Dünya Ekonomik Forumu’na katılmak oldukça maliyetlidir. Ortaklık, katılım, konaklama ve ulaşım maliyetleri çok yüksek. Karşılığında muazzam bir konfor ya da iyi bir servis beklemeyin. Arabayla bir yerden diğerine gitmek imkânsız çünkü, trafik çok sıkışık. Küçücük kasabadaki az sayıda restoran tıklım tıklım ve servis kötü.

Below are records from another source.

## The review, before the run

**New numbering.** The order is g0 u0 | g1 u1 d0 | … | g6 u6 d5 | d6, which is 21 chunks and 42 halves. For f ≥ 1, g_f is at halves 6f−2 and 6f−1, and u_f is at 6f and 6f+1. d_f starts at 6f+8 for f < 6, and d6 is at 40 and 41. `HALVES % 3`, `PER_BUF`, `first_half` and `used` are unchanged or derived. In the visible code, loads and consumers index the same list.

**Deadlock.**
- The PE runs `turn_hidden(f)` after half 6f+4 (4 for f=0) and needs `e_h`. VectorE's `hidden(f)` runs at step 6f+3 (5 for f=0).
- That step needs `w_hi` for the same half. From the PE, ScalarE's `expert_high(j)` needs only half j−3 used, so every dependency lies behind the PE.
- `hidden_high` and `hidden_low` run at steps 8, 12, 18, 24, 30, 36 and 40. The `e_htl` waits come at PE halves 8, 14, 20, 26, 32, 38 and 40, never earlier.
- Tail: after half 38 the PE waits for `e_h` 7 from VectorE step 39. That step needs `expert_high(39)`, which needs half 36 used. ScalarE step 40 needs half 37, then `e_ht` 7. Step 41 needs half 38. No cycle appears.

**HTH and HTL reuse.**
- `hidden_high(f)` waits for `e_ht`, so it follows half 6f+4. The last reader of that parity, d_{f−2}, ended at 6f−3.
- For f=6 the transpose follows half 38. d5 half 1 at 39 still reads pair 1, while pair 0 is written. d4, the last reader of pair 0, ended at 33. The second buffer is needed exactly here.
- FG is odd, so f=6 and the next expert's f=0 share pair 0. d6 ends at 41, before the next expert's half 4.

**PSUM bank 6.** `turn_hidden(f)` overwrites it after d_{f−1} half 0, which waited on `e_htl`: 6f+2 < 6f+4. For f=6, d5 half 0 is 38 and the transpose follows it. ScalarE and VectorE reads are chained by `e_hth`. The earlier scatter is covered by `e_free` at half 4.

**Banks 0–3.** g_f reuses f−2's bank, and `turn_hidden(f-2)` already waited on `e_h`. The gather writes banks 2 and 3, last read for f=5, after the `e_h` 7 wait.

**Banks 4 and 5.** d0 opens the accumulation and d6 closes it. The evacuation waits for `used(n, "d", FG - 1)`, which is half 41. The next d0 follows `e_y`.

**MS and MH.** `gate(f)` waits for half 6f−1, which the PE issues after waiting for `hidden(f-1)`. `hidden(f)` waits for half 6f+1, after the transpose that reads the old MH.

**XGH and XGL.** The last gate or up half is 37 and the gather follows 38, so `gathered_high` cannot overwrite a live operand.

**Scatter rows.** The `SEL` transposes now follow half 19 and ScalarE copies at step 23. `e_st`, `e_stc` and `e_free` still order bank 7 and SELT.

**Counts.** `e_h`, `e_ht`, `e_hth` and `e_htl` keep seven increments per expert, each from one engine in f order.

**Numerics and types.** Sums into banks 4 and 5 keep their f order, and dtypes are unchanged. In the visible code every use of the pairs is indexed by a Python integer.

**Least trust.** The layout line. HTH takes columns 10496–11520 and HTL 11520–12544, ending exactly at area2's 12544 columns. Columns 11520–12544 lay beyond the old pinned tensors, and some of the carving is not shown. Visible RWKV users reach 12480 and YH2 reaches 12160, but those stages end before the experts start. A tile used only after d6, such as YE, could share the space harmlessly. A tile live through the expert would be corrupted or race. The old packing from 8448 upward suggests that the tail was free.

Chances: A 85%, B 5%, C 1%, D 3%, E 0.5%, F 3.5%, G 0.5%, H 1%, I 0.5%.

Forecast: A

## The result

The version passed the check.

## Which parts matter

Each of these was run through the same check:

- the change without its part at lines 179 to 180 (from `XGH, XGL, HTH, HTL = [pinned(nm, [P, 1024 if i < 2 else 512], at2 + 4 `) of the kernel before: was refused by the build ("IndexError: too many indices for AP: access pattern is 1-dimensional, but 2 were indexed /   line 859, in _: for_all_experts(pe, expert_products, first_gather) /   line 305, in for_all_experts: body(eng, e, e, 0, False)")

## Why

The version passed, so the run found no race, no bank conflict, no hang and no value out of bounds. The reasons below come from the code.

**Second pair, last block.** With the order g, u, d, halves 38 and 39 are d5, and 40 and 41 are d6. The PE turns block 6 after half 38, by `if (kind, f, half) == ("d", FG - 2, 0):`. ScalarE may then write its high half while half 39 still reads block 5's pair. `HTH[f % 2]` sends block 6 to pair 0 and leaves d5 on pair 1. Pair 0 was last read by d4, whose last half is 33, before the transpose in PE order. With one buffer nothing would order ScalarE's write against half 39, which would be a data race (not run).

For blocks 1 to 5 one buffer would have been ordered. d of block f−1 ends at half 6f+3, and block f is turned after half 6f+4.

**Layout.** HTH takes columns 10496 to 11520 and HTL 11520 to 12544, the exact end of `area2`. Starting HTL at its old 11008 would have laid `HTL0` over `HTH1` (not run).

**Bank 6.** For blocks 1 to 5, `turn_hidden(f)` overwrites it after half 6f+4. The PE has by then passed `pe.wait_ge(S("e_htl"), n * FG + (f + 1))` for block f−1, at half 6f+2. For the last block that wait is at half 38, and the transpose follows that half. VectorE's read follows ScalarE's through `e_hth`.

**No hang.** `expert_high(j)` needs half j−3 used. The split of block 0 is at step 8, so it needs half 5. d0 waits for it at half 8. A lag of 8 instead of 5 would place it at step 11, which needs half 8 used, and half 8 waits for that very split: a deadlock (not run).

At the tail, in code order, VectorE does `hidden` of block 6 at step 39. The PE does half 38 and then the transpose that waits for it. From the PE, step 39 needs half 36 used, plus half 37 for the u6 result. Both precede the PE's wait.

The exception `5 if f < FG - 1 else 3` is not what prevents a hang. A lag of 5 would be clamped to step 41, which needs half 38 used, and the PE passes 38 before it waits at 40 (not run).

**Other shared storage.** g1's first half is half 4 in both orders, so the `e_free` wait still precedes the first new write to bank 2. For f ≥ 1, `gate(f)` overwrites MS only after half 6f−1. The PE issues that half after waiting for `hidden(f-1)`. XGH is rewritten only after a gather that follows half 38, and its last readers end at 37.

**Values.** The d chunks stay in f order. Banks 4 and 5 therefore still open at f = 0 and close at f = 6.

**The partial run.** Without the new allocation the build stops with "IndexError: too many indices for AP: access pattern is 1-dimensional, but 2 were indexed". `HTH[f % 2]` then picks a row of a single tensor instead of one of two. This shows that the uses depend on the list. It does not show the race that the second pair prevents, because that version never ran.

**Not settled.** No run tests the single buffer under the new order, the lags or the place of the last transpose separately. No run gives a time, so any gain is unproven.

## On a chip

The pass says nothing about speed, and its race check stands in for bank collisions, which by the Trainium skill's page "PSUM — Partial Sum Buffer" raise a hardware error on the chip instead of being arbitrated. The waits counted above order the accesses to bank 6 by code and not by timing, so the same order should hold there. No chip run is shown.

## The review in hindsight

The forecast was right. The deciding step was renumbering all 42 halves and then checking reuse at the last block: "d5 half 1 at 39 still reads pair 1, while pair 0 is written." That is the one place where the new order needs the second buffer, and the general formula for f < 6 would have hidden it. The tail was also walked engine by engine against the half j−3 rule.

Böylesi liderleri, ünlü kişileri, şirketlerin üst yöneticilerini ve milyarderleri 11 bin nüfuslu kasabada buluşturarak, WEF’in popülaritesini ve tabii ki gelirlerini artırmak ise kurucusu Klaus Schwab’ın ticari zekâsının örneğidir.

Güngör Uras 2000 yılındaki bir yazısında Schwab’ın Türkiye olan yakın ilişkisini yazmıştı. 1970’lerde yönetim eğitimleri veren Schwab’ın Enka kurucusu Şarık Tara aracılığı ve TÜSİAD desteği ile 1975 yılında ilk uluslararası toplantısını Tarabya Oteli’nde düzenlediğini anlatmıştı. İzleyen yıl ise İsviçre’nin Montrö kentinde Batılı, Türk işadamları ile petrol krallarını bir araya getirmek için uluslararası ilk büyük organizasyonunu yaptığını yazar.

Sevk ve idare konusunun modasının geçmekte olduğunu, uluslararası toplantıların ilgi gördüğünü fark eden Dr. Schwab, şirketinin adını, statüsünü değiştirerek World Economic Forum (Dünya Ekonomi Forumu) yapmış.